> [TRY IT]:
Report the tally of lines featuring the word "releaser" in the entries below, without anything else.

> [TASK INPUT]:
= Beginning of Section =
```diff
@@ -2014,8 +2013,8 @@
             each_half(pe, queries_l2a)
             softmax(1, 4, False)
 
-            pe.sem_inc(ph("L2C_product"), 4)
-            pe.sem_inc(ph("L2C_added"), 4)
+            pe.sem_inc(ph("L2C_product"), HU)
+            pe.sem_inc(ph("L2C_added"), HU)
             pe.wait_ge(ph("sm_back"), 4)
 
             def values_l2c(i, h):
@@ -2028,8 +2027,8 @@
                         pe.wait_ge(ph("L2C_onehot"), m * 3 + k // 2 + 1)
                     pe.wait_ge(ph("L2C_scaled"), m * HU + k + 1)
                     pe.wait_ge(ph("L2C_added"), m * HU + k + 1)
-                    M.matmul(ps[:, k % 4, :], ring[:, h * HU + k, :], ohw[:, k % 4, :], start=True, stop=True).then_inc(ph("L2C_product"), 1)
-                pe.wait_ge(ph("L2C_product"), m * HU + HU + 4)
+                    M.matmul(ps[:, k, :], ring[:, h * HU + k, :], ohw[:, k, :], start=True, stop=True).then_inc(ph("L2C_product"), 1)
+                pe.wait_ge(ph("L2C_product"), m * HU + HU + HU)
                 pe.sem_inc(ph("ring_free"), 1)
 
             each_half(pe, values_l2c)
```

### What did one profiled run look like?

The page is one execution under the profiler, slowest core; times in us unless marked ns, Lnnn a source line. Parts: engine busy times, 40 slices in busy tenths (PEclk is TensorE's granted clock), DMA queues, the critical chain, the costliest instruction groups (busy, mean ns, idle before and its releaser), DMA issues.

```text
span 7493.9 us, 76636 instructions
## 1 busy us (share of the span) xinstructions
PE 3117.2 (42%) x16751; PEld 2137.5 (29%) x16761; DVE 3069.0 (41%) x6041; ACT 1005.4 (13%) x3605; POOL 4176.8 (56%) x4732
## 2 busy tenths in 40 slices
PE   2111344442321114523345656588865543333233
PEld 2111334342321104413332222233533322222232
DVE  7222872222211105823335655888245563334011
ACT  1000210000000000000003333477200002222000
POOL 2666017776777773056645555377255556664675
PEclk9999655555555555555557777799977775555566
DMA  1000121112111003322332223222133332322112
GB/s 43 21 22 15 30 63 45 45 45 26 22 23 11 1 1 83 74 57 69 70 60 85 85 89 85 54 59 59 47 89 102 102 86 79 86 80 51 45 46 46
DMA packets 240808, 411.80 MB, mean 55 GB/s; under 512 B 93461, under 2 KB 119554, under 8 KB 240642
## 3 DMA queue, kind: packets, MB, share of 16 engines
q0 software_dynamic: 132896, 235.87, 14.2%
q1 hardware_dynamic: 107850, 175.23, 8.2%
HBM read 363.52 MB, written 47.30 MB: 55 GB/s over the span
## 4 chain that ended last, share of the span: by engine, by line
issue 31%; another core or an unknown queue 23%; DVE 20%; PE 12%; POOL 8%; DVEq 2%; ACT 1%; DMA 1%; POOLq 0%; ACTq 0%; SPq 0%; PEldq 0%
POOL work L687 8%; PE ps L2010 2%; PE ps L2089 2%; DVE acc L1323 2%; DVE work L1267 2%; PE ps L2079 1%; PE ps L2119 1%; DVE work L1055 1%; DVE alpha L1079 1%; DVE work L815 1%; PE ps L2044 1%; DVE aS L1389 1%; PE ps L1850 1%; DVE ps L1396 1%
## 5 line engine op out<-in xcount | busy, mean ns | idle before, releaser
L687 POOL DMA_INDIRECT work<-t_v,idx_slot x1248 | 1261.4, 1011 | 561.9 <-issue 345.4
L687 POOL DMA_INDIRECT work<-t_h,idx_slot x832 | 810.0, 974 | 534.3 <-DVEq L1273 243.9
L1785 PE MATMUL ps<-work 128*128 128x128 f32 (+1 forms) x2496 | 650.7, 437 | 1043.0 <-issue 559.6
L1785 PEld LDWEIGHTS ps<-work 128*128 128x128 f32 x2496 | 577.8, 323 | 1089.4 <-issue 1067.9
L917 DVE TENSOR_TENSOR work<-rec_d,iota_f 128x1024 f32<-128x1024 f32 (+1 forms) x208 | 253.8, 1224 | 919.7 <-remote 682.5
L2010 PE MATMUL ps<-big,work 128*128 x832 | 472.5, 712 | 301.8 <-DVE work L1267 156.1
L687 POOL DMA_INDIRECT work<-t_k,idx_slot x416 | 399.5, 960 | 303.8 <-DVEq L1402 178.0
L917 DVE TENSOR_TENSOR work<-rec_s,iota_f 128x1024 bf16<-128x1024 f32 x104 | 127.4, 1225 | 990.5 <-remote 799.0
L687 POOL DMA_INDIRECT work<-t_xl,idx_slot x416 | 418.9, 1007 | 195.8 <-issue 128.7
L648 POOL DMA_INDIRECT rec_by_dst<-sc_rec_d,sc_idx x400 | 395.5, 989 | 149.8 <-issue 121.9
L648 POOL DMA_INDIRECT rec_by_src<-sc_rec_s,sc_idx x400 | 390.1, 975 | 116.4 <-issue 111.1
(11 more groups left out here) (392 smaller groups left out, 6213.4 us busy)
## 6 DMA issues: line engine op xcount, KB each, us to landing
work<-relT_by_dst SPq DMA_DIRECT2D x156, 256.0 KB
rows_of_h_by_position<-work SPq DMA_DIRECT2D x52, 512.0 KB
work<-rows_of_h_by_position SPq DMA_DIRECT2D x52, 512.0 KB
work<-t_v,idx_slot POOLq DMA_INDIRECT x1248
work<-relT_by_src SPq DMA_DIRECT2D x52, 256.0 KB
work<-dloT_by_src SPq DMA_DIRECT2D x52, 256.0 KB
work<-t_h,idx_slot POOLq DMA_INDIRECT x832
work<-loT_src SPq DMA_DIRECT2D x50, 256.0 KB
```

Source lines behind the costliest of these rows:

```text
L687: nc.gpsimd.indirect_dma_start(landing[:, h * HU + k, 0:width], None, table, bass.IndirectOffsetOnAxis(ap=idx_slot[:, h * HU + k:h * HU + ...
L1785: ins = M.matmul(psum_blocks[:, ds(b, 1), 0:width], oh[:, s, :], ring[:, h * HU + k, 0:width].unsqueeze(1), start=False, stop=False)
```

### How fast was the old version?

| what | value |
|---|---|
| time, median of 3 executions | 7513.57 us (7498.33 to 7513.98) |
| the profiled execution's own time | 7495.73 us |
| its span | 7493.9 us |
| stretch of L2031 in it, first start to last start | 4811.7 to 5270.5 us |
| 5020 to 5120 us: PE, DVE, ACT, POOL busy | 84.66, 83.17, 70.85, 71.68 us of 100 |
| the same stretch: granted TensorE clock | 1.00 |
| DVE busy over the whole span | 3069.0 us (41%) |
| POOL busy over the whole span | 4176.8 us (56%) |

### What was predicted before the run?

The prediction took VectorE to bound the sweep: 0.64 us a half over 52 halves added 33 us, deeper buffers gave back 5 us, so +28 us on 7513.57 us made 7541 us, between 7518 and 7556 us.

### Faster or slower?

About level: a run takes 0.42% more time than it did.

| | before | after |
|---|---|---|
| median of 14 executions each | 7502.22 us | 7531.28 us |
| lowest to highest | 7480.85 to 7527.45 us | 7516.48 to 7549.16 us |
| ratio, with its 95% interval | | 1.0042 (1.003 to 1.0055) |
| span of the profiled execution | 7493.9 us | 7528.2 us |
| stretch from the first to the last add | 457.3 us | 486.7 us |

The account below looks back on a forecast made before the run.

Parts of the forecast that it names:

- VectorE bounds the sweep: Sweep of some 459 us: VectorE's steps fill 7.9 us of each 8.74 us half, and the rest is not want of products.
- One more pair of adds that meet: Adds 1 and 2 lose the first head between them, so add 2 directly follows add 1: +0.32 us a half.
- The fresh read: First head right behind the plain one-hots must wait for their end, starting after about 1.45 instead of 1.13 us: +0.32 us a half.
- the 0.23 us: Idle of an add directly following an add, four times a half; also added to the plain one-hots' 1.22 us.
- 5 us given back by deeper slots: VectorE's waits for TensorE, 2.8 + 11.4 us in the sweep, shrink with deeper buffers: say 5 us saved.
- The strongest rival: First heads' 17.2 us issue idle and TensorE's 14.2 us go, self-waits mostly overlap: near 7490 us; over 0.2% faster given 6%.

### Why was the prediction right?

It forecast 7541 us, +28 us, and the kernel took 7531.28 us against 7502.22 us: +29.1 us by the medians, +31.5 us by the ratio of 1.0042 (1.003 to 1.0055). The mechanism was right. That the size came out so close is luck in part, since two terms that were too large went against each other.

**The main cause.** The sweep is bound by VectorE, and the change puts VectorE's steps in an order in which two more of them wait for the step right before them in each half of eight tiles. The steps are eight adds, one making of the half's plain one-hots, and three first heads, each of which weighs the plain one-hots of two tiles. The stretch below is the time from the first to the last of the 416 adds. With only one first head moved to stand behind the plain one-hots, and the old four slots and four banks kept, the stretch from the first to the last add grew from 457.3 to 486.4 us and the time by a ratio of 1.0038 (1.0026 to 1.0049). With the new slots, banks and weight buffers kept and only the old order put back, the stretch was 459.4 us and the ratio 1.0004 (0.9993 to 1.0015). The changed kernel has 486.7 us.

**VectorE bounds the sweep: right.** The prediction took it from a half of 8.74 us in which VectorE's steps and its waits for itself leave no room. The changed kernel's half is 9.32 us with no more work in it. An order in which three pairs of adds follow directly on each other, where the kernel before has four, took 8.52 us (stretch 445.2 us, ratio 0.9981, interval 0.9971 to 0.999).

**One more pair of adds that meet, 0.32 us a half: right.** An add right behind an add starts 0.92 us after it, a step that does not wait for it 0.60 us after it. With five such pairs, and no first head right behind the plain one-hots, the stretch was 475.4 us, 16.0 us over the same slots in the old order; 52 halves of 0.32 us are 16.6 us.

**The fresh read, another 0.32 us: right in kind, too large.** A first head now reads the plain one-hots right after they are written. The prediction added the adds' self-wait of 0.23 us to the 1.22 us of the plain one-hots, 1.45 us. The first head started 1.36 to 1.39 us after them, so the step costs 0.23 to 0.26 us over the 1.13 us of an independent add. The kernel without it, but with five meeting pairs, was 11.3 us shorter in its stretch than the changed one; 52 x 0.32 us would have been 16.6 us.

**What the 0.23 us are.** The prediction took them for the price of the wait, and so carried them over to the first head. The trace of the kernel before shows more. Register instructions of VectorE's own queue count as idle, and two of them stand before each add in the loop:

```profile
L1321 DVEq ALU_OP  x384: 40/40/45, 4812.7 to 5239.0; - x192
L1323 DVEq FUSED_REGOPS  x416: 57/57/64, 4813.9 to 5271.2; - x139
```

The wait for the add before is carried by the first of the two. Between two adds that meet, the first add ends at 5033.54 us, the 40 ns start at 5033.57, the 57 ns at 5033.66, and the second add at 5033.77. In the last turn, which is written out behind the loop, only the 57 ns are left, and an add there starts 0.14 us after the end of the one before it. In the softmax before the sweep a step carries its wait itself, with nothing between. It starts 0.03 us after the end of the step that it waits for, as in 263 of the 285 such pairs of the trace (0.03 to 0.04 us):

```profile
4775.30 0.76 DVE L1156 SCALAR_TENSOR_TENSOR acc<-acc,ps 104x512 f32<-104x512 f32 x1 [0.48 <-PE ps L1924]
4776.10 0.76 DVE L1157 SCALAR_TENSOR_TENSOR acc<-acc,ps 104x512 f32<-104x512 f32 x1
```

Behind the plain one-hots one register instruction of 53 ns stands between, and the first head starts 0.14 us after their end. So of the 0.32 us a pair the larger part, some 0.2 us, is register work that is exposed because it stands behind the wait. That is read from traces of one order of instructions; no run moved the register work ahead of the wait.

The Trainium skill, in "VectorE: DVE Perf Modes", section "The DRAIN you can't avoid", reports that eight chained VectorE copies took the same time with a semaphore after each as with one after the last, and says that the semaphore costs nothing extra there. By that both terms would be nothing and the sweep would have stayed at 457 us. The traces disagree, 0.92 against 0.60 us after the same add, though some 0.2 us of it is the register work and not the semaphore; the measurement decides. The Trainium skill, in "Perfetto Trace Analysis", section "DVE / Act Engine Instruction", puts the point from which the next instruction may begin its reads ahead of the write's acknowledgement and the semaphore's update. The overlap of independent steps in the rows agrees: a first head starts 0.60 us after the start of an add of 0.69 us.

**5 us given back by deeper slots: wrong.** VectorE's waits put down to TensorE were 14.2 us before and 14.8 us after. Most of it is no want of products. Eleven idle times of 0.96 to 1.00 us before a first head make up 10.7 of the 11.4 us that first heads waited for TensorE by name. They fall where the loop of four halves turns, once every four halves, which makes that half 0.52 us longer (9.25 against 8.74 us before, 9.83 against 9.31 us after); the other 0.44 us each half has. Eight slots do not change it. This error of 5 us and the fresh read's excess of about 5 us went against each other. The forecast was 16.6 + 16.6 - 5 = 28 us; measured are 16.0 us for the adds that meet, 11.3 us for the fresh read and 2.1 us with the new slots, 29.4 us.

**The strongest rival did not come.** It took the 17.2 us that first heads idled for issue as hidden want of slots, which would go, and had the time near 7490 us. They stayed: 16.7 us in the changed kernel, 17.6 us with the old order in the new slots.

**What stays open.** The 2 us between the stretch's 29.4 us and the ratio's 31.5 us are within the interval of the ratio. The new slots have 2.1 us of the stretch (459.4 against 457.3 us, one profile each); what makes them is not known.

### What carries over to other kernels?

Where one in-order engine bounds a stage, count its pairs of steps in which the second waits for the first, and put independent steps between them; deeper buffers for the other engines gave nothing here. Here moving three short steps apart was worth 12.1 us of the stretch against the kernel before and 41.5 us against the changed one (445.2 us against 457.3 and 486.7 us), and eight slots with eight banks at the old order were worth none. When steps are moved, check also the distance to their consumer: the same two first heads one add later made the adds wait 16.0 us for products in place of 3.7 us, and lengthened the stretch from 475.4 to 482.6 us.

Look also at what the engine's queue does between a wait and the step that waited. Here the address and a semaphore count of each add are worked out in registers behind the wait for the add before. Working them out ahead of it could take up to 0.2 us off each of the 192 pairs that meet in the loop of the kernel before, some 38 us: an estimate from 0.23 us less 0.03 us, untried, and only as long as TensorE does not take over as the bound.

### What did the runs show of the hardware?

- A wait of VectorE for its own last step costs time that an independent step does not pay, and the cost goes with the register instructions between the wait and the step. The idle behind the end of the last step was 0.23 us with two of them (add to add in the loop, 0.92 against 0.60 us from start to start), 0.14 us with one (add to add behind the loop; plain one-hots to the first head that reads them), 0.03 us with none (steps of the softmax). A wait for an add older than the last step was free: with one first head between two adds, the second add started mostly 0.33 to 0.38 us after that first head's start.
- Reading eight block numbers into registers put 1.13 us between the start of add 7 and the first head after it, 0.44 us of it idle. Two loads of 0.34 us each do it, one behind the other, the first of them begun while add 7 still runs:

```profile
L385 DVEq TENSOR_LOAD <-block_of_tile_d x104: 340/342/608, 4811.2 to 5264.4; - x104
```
= End of Section =
> [RESPONSE TO THE TASK]:
2